Natan Serra e Flávia Almeida cuidaram de forma discreta dos assuntos após a morte de Luara Ribeiro.
O falecimento de Luara Ribeiro abalou profundamente Flávia Almeida. Afinal, ela criou a menina como se fosse sua própria filha — mesmo sem laços de sangue, a dor era imensa.
Tanto Natan Serra quanto Tiago Serra, que sabiam a verdade, decidiram não revelar nada a ela.
— Sara Nascimento é uma pessoa cruel — lamentou Flávia, com a voz embargada. — Ela perdeu a filha, mas por que teve que arrastar minha Luara junto?
Natan Serra permaneceu em silêncio, apenas acendeu um incenso diante da lápide da filha adotiva.
Em pensamento, ele fez uma prece: Luara, que em sua próxima vida você encontre uma família melhor, que não lhe falte amor, que você não seja tomada pela obsessão e que possa viver com mais leveza.
No rosto de Tiago Serra não se via expressão alguma. Ele havia retornado especialmente para isso e permaneceu longos minutos diante do túmulo de Luara Ribeiro.
A morte da ex-esposa parecia ter apagado os vinte e seis anos anteriores de sua vida, trazendo-o de volta ao ponto inicial.
— Tiago, volte pra casa comigo e sua mãe — sugeriu Flávia Almeida. Desde o divórcio de Natan, “casa” para ela significava a casa dos pais.
Tiago Serra balançou a cabeça.
— Mãe, se você não estiver feliz aqui, pode ir comigo para o exterior.
Flávia Almeida hesitou, balançada pela proposta.
— Vou pensar no assunto.
Tiago Serra e o pai tornaram-se ainda mais silenciosos do que antes.

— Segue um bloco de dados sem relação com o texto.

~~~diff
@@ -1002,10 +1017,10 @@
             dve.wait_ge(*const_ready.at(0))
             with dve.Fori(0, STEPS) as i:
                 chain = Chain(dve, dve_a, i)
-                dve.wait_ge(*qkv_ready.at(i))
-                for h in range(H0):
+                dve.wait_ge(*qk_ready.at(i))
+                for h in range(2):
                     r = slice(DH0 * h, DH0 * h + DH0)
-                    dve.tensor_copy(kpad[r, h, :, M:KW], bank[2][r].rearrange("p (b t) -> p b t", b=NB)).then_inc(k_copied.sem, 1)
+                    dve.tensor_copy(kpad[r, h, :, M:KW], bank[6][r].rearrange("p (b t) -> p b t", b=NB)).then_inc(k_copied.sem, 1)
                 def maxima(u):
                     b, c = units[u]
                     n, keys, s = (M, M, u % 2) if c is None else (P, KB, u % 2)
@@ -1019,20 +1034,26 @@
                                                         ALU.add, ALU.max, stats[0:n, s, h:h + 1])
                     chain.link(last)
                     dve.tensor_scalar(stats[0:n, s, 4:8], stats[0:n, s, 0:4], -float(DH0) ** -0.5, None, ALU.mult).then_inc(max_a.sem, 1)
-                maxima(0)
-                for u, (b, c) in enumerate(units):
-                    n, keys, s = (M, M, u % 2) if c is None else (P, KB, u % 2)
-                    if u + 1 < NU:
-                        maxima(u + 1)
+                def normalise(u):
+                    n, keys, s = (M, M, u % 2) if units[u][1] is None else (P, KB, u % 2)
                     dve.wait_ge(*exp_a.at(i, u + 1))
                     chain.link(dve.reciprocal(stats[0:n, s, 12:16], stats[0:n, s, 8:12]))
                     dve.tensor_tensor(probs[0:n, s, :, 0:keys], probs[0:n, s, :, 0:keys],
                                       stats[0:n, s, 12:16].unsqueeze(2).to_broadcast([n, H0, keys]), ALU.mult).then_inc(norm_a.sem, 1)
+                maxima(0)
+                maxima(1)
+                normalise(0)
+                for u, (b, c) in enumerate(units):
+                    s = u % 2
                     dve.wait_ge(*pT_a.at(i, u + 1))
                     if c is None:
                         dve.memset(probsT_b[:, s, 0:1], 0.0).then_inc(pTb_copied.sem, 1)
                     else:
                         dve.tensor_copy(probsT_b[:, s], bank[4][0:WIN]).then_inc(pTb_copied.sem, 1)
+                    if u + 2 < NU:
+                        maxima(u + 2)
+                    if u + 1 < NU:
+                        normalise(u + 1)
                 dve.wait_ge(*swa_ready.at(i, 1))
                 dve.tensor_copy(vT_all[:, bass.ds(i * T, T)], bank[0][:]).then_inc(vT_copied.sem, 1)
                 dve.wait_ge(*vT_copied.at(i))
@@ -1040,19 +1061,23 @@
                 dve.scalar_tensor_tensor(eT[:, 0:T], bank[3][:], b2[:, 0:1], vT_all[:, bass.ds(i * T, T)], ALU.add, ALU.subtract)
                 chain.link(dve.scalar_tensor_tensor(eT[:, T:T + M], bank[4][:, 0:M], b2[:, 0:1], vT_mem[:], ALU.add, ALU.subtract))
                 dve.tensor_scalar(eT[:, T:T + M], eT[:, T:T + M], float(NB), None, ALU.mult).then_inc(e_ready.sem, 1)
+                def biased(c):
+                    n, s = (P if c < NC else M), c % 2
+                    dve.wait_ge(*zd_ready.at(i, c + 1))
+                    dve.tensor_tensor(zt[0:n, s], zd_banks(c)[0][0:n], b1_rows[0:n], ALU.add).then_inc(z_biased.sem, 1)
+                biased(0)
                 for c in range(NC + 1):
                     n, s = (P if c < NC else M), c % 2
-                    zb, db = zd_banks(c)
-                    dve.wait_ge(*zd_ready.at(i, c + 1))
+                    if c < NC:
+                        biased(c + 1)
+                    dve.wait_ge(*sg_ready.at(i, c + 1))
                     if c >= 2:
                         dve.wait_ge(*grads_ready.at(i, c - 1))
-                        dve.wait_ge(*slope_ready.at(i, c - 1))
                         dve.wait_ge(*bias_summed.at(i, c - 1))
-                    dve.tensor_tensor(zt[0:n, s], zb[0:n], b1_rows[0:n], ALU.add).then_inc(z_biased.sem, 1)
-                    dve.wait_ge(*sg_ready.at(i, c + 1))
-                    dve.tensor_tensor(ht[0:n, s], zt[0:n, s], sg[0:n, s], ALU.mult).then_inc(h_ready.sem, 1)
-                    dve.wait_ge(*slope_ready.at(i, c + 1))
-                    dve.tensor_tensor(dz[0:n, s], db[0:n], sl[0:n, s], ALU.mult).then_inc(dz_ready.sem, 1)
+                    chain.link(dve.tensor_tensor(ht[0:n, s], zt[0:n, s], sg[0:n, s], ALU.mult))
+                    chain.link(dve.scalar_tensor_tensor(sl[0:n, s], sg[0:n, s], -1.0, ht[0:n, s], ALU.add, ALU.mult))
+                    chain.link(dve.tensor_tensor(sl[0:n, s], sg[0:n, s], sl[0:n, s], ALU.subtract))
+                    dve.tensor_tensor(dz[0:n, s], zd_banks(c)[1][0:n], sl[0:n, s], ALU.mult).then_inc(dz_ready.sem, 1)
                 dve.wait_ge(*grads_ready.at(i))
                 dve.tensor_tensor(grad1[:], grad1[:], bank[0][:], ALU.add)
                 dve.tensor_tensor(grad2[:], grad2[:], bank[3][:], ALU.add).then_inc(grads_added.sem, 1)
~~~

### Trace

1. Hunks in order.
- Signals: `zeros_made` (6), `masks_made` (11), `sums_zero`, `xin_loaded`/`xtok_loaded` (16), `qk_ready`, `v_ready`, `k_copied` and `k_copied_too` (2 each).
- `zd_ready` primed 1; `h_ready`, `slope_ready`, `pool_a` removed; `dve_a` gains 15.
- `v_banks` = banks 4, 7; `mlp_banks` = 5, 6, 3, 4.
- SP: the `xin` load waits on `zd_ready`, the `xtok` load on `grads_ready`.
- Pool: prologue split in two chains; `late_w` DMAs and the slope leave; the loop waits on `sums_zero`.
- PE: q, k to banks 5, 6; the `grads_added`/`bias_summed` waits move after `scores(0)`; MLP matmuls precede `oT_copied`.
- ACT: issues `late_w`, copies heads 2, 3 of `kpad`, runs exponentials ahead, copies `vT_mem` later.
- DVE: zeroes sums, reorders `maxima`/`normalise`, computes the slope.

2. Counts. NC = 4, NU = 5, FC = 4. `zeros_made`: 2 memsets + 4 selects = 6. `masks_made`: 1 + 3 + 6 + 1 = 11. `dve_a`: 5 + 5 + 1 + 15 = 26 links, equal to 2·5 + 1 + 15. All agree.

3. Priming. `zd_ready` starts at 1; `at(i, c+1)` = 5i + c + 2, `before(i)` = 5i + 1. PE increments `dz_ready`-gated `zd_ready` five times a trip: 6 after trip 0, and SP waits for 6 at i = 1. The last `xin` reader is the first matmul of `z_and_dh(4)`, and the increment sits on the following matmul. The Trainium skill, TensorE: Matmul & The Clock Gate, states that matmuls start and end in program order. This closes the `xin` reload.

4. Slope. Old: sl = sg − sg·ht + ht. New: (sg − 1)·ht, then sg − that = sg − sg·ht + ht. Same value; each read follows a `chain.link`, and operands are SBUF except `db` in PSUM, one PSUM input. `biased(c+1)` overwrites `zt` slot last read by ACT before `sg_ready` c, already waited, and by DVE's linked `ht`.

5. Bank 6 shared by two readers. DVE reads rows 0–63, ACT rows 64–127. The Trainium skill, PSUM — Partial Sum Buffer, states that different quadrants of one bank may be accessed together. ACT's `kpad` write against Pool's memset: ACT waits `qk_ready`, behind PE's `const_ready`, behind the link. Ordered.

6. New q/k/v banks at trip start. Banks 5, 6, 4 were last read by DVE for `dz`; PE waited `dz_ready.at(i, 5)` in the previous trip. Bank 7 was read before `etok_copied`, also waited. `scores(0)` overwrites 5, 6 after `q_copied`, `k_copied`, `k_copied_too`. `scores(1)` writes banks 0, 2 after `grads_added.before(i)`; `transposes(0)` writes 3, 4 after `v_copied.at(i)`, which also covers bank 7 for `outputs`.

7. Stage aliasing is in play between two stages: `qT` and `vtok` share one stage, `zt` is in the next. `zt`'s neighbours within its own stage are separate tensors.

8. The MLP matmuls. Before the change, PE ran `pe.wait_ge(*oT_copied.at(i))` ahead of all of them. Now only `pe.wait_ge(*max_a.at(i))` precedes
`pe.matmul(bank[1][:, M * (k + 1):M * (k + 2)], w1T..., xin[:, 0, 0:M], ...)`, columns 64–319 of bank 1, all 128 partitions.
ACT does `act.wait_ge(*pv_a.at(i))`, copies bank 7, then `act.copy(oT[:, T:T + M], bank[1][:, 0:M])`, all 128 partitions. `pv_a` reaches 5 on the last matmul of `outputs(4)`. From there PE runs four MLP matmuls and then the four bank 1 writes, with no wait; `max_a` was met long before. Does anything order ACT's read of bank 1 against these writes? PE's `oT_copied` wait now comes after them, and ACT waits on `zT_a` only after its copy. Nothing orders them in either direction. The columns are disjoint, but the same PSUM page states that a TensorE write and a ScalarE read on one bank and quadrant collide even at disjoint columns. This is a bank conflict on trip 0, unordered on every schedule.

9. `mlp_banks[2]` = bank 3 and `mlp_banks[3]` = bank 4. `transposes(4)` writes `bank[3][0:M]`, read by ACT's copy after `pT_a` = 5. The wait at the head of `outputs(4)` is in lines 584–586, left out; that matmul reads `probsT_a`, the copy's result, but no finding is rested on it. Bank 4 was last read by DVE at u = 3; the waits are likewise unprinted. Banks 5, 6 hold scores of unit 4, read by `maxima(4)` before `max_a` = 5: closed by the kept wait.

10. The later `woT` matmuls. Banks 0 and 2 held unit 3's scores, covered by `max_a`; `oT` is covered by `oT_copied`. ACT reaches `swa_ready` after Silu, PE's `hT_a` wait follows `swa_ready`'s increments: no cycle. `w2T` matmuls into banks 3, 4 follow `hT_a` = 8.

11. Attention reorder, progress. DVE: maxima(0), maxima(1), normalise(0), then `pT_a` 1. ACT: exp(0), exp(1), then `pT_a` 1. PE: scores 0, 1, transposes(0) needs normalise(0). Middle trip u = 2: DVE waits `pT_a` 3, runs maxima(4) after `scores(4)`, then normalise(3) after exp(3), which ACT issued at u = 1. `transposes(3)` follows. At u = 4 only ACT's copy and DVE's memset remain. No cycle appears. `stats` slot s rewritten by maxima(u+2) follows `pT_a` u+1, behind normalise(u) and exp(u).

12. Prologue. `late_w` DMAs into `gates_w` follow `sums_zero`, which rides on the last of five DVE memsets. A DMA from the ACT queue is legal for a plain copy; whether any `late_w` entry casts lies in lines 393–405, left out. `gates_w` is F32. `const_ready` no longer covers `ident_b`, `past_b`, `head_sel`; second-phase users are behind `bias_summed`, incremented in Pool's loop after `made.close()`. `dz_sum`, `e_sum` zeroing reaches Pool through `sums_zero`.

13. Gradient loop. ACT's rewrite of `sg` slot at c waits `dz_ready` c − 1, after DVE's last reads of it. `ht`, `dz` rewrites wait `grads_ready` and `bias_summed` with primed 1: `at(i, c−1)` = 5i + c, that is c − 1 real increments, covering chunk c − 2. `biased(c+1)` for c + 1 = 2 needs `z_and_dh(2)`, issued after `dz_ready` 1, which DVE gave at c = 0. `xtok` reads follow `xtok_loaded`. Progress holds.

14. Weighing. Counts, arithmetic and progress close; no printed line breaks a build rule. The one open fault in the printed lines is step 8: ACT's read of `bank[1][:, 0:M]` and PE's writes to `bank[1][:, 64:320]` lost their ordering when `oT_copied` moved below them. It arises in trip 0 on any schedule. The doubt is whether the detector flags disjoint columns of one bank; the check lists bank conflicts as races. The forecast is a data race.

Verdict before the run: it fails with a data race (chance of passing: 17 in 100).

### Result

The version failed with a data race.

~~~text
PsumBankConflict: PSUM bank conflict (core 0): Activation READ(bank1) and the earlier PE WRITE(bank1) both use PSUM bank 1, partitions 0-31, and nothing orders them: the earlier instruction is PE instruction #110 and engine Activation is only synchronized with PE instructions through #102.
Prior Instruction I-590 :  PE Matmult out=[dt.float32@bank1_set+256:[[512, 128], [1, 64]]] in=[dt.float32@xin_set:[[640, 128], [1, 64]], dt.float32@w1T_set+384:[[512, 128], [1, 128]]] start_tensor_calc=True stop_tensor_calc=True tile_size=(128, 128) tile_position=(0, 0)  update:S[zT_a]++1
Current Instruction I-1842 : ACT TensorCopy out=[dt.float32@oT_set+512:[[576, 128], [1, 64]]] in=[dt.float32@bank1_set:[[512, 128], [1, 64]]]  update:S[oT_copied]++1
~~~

Tiago não voltou para a antiga casa. Alegando que havia muitos compromissos, embarcou diretamente para outro país. Ninguém sabia ao certo o que se passava em sua cabeça.
No presídio, ao receber a notícia da morte de Luara Ribeiro, Mário Goulart enlouqueceu.
Descontrolado, começou a bater no próprio rosto, repetindo:
— Foi tudo culpa sua! Tudo culpa sua!
–
Na reta final da gravidez, Laura Rocha sentia-se cada vez mais desconfortável e logo entrou em licença-maternidade, permanecendo em casa.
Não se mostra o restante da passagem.